Aku melihat bagian belakang koran. Tetapi tidak membacanya. Melainkan sedang memandang sosok laki-laki empat puluh empat tahun di baliknya. Aku mengingat kembali perjalanan kami sejak meninggalkan rumah tadi pagi hingga berada di tempat ini. Aku ingat pancaran kebanggaan di wajahnya, beserta kata-katanya yang menyemangatiku saat menyambutku usai wawancara kerja.
“Diterima atau tidak itu urusan belakangan. Yang penting kamu sudah berusaha.”
Jadi, tidak salah jika aku mengkhayalkan apa yang akan kulakukan dengan gaji pertamaku jika diterima kerja nanti. Aku membuat daftarnya di dalam kepalaku. Aku akan memberikan sebagian gajiku pada orang tuaku, lalu mentraktir mereka dan dua adikku makan bakso. Atau mie ayam. Aku juga akan beli baju, celana dan sepatu baru untukku. Aku tersenyum, menyadari aku bahkan belum punya dompet untuk menyimpan uangku.
Jam empat lewat sepuluh menit. Terdengar pengumuman kedatangan kereta jurusan Bekasi. Orang-orang bangkit dan berdiri mengantri di pinggir peron. Kereta masuk dari arah kiri, terlambat sepuluh menit dari jadwal.
Meski lumayan ramai penumpang, gerbong yang kami naiki tidak terlalu penuh sehingga kami bisa dapat tempat duduk.
Naik kereta memang lebih nyaman ketimbang naik bus, dan aku pastinya akan lebih memilih naik kereta jika diterima kerja nanti. Kondektur membolongi tiket dengan alat mirip stapler. Aku seharusnya bisa tidur di perjalanan pulangku dan bangun di stasiun Bekasi. Tapi nyanyian pengamen dan teriakan pedagang yang mondar-mandir menggangguku.
Ada banyak pengamen dengan berbagai alat musik. Ada yang sendirian dengan membawa gitar, ukulele, atau biola. Ada yang membawa band sendiri, lengkap dengan perkusi dan pemain harmonika. Ada juga pengamen buta dengan mic dan tape yang digantung dada.
Pedagang datang silih berganti, berjalan dari satu gerbong ke gerbong lain, bolak-balik tak henti-hentinya meneriakkan dagangannya. Ada juga rombongan pengemis berbagai rupa. Ada yang datang dengan kaki pincang. Ada yang mengesot. Ada bocah perempuan penyapu lantai dengan sapu kecilnya yang meminta-minta dengan wajah memelas.
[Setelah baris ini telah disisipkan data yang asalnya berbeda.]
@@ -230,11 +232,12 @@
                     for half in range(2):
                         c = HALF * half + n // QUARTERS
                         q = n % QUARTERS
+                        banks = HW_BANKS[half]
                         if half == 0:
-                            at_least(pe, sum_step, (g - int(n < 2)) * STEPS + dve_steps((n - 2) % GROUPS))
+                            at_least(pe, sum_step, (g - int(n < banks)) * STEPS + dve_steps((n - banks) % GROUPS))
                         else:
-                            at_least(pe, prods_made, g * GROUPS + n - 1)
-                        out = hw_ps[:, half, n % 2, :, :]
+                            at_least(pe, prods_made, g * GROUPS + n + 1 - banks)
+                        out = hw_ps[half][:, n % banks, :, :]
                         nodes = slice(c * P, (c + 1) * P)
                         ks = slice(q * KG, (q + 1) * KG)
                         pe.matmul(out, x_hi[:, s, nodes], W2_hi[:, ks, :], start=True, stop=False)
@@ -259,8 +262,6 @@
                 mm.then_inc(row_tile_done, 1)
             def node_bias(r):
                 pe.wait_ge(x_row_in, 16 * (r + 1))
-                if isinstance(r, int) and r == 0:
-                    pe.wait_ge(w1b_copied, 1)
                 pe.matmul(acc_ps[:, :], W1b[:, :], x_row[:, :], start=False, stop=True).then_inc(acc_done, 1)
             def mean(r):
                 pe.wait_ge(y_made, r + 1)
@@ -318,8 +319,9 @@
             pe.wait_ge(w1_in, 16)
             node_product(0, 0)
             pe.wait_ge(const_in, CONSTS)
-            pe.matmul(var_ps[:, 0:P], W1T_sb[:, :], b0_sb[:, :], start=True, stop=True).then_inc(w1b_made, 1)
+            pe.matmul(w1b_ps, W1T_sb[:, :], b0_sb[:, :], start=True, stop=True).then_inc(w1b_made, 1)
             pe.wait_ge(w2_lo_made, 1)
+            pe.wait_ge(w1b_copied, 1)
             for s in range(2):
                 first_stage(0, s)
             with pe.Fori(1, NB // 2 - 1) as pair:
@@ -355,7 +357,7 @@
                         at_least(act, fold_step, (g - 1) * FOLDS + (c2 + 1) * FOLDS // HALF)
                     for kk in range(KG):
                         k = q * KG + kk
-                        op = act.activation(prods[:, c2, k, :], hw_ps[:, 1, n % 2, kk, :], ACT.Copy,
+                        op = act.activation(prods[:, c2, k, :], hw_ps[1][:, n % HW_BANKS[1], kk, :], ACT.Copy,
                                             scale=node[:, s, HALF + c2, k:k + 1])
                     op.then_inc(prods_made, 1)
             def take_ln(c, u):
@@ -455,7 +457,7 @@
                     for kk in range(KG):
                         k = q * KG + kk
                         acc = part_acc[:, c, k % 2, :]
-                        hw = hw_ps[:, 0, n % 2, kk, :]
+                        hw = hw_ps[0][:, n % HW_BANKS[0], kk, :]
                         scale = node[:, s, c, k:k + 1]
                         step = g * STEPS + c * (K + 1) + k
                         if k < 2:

Sebentar saja kereta sudah melewati beberapa stasiun, dan Stasiun Jatinegara yang selama ini kulihat di TV baru saja dilewati. Gerbong agak lengang setelah kereta berhenti di stasiun berikutnya. Angin berembus kencang dari jendela yang tidak bisa ditutup penuh di belakangku.
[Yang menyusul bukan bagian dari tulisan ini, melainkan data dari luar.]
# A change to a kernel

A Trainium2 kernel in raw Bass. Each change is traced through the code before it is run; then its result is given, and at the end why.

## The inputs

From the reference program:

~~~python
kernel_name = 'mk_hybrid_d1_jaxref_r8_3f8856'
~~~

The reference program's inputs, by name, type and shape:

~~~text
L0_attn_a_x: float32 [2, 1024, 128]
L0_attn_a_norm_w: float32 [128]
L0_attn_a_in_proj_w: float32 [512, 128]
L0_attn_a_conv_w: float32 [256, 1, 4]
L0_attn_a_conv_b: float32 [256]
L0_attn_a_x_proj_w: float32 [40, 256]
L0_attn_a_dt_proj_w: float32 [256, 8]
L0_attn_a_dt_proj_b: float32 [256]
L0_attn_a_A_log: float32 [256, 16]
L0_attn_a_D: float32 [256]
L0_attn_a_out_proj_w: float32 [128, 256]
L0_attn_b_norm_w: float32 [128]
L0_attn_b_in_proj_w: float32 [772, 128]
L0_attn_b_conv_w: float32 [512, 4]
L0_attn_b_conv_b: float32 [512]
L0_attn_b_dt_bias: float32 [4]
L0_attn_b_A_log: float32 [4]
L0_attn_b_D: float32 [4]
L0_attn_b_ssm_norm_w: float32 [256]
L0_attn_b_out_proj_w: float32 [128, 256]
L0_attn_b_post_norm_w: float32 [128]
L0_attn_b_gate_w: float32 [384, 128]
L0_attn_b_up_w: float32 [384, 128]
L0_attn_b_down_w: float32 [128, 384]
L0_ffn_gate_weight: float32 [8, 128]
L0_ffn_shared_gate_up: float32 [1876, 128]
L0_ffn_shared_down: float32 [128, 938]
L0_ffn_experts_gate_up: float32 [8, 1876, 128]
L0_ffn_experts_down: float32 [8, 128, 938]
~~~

Pengamen, pedagang, dan pengemis tidak juga berkurang. Di pintu kereta, murid-murid SMP bersorak mengejek barisan murid sekolah lain yang berdiri di pinggir jalan. Seorang wanita gemuk yang duduk di seberangku kena jambret. Kalungnya lenyap. Si penjambret berhasil kabur. Ia melompat turun ketika kereta baru saja meninggalkan Stasiun Buaran. Di sampingku, Ayah tidur pulas sekali, tangannya dilipat di atas perutnya yang buncit, wajahnya terlihat tenang, damai dan lelah.